Appendix H: SpatialDDS as a Grounding Layer for World Models (Informative)

H.1 The Grounding Problem

AI world models — whether learned latent dynamics (JEPA, Cosmos), foundation models for robotics (RT-2, π₀, Octo), digital twins, or planning agents — require structured, real-time observations of the physical world. The model needs to know what exists, where it is, how it's moving, and what the spatial context is.

Today, the infrastructure for connecting world models to physical reality is bespoke. Each deployment builds custom sensor pipelines, coordinate frame management, and data ingestion. The model architecture is advancing rapidly; the grounding infrastructure is not.

SpatialDDS provides this grounding layer: typed, discoverable, multi-source spatial observations on a real-time bus. Every SpatialDDS profile answers a question a world model asks:

World Model Question	SpatialDDS Profile	Key Types
What objects exist and where?	`spatial.semantics`	`Detection3D`, `Detection3DSet`
What does it look like from here?	`spatial.sensing.vision`	`VisionFrame`, `CamIntrinsics`
What's the 3D structure?	`spatial.sensing.lidar`	`LidarFrame`, `LidarMeta`
What RF environment is here?	`spatial.sensing.radio`	`RadioScan`
Where am I in the world?	`spatial.core` + `spatial.argeo`	`GeoPose`, `GeoAnchor`
What zones exist, what's their state?	`spatial.events`	`SpatialZone`, `ZoneState`
What just happened?	`spatial.events`	`SpatialEvent`
What data sources exist?	`spatial.discovery`	`Announce`, `CoverageQuery`
What does this agent intend to do?	`spatial.core`	`PlannedTrajectory`
Which observations refer to the same thing?	`spatial.core`	`EntityBinding`

H.2 Integration Patterns

SpatialDDS does not prescribe how world models consume spatial data. Instead, it defines typed messages that bridge naturally into existing ML and robotics ecosystems:

Recording bridge (SpatialDDS → MCAP/Parquet). A recorder subscribes to SpatialDDS topics and writes them as MCAP files or Parquet tables. Offline training pipelines (LeRobot, Open X-Embodiment) ingest these recordings as episodes. SpatialDDS's typed messages preserve spatial semantics through the recording: coordinate frames, timestamps, uncertainties, and source provenance survive the round trip.

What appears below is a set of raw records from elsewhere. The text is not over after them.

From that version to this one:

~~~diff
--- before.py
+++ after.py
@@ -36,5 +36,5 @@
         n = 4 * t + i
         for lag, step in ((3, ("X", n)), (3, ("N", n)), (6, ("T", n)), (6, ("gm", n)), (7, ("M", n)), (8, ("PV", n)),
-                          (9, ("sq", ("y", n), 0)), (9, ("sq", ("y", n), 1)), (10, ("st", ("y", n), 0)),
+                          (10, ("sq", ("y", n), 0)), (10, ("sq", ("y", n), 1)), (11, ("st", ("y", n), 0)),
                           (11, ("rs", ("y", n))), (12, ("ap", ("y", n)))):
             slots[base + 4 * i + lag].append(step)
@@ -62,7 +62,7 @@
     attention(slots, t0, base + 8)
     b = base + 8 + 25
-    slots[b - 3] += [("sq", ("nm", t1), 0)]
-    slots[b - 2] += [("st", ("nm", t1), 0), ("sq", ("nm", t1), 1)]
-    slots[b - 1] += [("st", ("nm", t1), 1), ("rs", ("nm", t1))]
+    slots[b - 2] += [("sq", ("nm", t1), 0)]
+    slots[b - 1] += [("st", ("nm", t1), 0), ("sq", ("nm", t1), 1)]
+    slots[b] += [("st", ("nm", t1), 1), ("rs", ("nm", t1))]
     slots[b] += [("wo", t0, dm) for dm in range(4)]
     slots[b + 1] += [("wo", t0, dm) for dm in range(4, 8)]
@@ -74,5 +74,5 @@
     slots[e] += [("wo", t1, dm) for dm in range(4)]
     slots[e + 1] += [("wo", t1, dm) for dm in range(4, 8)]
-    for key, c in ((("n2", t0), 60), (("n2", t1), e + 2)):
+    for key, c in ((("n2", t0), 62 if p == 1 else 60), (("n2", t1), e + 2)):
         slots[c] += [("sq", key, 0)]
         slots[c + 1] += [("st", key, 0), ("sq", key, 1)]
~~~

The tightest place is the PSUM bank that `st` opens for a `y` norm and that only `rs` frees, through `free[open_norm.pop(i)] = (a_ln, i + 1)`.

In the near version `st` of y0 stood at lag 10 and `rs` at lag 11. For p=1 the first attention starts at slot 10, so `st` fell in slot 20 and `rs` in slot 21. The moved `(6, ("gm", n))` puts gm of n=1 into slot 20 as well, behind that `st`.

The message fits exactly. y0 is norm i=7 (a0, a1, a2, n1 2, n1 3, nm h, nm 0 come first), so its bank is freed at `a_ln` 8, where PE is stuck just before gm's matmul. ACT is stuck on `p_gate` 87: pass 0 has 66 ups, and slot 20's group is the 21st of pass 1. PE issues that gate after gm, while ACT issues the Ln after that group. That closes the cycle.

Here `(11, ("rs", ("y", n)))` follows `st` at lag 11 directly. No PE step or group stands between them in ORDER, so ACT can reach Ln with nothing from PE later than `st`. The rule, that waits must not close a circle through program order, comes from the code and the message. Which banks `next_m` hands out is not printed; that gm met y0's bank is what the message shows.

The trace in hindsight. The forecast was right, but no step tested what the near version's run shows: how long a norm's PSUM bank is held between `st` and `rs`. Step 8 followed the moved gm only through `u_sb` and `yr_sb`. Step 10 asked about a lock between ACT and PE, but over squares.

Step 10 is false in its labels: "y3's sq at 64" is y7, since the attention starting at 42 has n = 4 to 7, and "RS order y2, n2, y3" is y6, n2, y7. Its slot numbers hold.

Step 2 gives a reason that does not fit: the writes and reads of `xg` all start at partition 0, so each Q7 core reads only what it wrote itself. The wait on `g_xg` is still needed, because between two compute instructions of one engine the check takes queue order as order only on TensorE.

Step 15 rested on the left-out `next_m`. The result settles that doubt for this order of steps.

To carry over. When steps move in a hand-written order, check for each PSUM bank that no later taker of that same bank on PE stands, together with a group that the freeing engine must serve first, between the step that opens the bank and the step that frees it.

Gymnasium bridge (SpatialDDS → Gym observation space). A thin adapter wraps a SpatialDDS subscription as a Gymnasium observation space. RL agents receive structured spatial observations (detections, poses, zone states) at each step. SpatialDDS's discovery profile provides the observation-space manifest: what types are available, at what rates, with what spatial coverage.

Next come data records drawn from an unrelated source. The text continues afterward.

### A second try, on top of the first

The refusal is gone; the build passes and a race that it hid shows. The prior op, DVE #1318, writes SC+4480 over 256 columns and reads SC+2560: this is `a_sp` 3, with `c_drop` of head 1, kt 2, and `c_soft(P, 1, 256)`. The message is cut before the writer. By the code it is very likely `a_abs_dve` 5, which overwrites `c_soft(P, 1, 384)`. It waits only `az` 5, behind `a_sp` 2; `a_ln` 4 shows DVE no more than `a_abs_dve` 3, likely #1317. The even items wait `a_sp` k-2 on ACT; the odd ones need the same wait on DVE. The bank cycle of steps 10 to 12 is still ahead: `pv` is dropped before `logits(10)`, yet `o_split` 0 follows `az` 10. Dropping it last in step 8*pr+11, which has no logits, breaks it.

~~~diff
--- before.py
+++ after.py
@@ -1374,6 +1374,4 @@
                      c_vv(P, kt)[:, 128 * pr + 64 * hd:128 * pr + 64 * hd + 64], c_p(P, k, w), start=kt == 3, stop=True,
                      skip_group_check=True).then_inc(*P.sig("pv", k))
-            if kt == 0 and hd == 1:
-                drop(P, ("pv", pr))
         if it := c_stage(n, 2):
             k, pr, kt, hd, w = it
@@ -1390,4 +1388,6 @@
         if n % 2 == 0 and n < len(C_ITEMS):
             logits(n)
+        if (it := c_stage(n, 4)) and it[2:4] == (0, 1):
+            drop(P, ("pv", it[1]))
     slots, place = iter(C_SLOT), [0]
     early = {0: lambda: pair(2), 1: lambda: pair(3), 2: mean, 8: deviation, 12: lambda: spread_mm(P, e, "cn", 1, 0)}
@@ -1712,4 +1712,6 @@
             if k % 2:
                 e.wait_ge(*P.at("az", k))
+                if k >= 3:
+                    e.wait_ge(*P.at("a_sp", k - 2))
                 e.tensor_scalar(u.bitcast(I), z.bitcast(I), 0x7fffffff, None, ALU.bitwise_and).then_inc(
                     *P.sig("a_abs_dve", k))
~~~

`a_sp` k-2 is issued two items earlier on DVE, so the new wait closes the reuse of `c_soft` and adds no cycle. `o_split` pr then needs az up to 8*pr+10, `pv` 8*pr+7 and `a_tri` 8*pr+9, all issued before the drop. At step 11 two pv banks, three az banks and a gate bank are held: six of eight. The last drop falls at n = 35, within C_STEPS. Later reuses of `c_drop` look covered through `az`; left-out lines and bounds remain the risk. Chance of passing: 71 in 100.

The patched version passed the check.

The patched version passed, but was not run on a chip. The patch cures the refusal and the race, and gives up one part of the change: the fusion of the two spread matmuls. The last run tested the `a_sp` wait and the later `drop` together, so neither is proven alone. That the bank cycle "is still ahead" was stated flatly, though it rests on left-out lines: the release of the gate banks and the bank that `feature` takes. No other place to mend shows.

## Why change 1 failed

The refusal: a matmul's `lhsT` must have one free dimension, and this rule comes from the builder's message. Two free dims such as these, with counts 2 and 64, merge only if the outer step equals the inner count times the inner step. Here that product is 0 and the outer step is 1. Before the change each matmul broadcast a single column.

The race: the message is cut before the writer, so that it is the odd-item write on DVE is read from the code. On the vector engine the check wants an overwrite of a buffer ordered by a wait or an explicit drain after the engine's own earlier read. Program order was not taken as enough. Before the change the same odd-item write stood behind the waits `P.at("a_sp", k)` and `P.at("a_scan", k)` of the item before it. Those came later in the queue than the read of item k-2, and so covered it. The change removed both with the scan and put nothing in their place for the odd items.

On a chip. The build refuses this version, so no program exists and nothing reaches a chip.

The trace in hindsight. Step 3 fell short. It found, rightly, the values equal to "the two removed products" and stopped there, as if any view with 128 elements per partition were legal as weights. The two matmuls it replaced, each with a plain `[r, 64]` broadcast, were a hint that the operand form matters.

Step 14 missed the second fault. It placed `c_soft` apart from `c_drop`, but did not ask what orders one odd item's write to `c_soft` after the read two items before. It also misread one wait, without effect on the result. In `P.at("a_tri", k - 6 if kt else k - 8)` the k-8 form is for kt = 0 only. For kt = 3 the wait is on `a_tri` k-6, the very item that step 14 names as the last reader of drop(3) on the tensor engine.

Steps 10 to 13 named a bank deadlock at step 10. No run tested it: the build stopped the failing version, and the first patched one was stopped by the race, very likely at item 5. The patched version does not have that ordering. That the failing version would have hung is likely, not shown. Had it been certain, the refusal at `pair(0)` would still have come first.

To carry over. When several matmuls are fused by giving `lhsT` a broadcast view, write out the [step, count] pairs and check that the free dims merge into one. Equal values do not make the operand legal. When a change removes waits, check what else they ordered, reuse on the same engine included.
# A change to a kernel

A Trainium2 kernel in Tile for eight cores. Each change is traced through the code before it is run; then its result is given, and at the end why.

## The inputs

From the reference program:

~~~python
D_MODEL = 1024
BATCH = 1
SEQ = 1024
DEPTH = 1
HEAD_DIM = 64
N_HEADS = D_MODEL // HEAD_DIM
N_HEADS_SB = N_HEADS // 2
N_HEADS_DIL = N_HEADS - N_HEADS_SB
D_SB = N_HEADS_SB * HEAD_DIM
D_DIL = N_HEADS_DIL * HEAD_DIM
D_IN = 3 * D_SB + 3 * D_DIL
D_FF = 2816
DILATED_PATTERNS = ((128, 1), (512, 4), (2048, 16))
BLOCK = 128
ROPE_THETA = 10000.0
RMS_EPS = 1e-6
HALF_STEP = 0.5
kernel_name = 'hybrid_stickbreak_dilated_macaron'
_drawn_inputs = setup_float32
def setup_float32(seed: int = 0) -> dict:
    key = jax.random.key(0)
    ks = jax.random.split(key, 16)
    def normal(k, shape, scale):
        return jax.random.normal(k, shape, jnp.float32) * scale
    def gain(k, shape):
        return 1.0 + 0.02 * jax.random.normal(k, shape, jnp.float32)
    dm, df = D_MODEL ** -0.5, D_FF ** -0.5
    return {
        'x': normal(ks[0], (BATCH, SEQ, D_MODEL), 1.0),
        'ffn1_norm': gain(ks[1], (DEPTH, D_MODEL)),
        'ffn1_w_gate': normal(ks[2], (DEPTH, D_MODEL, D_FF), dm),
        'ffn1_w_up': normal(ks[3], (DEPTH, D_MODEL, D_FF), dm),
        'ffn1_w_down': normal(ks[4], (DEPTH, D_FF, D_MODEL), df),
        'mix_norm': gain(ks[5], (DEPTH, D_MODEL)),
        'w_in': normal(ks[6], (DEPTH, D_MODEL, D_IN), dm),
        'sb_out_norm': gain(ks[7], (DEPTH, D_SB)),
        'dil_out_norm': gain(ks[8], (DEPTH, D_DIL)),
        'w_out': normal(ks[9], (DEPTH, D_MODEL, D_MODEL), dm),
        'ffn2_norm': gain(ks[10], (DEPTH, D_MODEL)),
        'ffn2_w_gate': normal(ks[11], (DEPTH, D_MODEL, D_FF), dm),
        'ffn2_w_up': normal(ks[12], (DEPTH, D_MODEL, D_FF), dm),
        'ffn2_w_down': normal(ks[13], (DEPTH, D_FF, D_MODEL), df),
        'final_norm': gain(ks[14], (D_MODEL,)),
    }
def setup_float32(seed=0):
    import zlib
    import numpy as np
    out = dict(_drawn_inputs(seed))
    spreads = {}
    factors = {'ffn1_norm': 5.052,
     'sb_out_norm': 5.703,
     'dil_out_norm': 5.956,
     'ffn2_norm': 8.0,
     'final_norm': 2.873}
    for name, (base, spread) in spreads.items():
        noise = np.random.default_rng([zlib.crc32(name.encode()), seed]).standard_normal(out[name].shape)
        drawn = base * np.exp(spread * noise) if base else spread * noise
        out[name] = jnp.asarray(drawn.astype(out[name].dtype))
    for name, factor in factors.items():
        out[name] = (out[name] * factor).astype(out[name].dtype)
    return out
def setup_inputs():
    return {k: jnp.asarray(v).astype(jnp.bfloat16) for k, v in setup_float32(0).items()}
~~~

Inference service bridge (Model → SpatialDDS). A world-model inference server subscribes to SpatialDDS sensor streams, runs prediction, and publishes results back to the bus as PlannedTrajectory or Detection3D predictions. The model is a SpatialDDS participant, not an external system.

H.3 What SpatialDDS Does Not Do

SpatialDDS is not an AI middleware. It does not define:

Episode structure or step indexing (use Open X-Embodiment, LeRobot, or application-specific formats).
Action spaces or action vectors (use Gymnasium, Isaac Lab, or application-specific formats).
Latent representations or tokenized embeddings (internal to the model).
Reward functions or value estimates (internal to the training pipeline).
Model weights, checkpoints, or training configuration (use ONNX, safetensors, or framework-native formats).

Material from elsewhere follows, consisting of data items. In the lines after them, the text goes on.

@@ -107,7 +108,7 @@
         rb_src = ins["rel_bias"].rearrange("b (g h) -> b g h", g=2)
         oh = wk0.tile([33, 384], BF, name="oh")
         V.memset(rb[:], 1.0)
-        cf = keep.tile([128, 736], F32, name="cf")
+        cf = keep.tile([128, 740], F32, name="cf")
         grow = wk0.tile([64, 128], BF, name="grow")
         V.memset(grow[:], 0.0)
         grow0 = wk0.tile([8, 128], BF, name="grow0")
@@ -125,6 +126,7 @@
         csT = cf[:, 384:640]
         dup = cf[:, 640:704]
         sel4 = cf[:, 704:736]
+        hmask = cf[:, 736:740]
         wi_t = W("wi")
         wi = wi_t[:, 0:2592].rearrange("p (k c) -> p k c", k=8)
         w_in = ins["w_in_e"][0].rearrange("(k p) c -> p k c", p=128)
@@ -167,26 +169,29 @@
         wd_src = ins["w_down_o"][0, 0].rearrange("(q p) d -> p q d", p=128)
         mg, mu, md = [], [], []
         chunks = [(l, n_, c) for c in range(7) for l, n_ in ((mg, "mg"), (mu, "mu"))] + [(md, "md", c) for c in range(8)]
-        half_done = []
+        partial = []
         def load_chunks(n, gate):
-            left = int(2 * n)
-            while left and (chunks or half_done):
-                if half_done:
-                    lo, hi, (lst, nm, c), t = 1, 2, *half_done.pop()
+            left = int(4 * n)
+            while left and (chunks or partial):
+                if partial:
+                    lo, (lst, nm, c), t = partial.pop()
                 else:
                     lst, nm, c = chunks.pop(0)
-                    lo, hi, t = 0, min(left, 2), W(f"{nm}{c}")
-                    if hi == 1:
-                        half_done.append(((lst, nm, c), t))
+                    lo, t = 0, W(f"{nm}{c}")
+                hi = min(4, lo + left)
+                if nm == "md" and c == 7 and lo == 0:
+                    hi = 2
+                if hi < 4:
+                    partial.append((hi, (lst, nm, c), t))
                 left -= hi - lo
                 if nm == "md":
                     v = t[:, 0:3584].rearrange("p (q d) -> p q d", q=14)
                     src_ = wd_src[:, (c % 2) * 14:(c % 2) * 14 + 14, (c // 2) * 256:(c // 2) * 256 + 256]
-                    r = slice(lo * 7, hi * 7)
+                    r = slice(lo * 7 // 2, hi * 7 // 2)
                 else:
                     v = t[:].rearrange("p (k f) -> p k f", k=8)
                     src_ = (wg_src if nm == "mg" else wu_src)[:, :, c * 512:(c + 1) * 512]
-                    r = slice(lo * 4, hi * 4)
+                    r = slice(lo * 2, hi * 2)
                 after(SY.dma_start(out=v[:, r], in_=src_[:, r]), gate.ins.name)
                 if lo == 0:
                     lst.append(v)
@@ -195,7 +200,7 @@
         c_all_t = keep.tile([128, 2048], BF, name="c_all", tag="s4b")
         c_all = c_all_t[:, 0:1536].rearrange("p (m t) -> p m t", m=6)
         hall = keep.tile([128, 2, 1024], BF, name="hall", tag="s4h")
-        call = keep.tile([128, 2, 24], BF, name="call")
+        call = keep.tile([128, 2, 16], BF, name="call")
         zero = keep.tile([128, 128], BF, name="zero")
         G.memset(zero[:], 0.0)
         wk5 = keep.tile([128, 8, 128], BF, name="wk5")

These concerns belong to the AI/ML ecosystem and are best served by existing, purpose-built formats. SpatialDDS's role is to provide the real-time spatial observations that these systems consume and the spatial predictions they produce — the grounding layer between the physical world and the world model.

H.4 Relationship to Factor Graphs and Scene Graphs

SpatialDDS's pose-graph types (Node, Edge, MapMeta, MapAlignment) carry the inputs and outputs of factor graph inference. The Node/Edge structure is a pose graph — one specific application of factor graphs. Full factor graph interchange (arbitrary variable and factor types) is a separate concern best served by a dedicated interchange format.

Similarly, SpatialDDS does not impose a scene graph. Scene graphs are deterministic hierarchical representations of entity state (parent-child transforms, component attachment). They belong in the consumer (digital twin, game engine, BIM system), not on the bus. EntityBinding provides the minimal cross-topic correlation that consumers need to build their own scene graphs from SpatialDDS streams.

The layering is:

Factor graphs: inside the optimizer (GTSAM, Ceres).
SpatialDDS: carries observations and inferred state.
Scene graphs: inside the consumer (Unity, Omniverse, twin).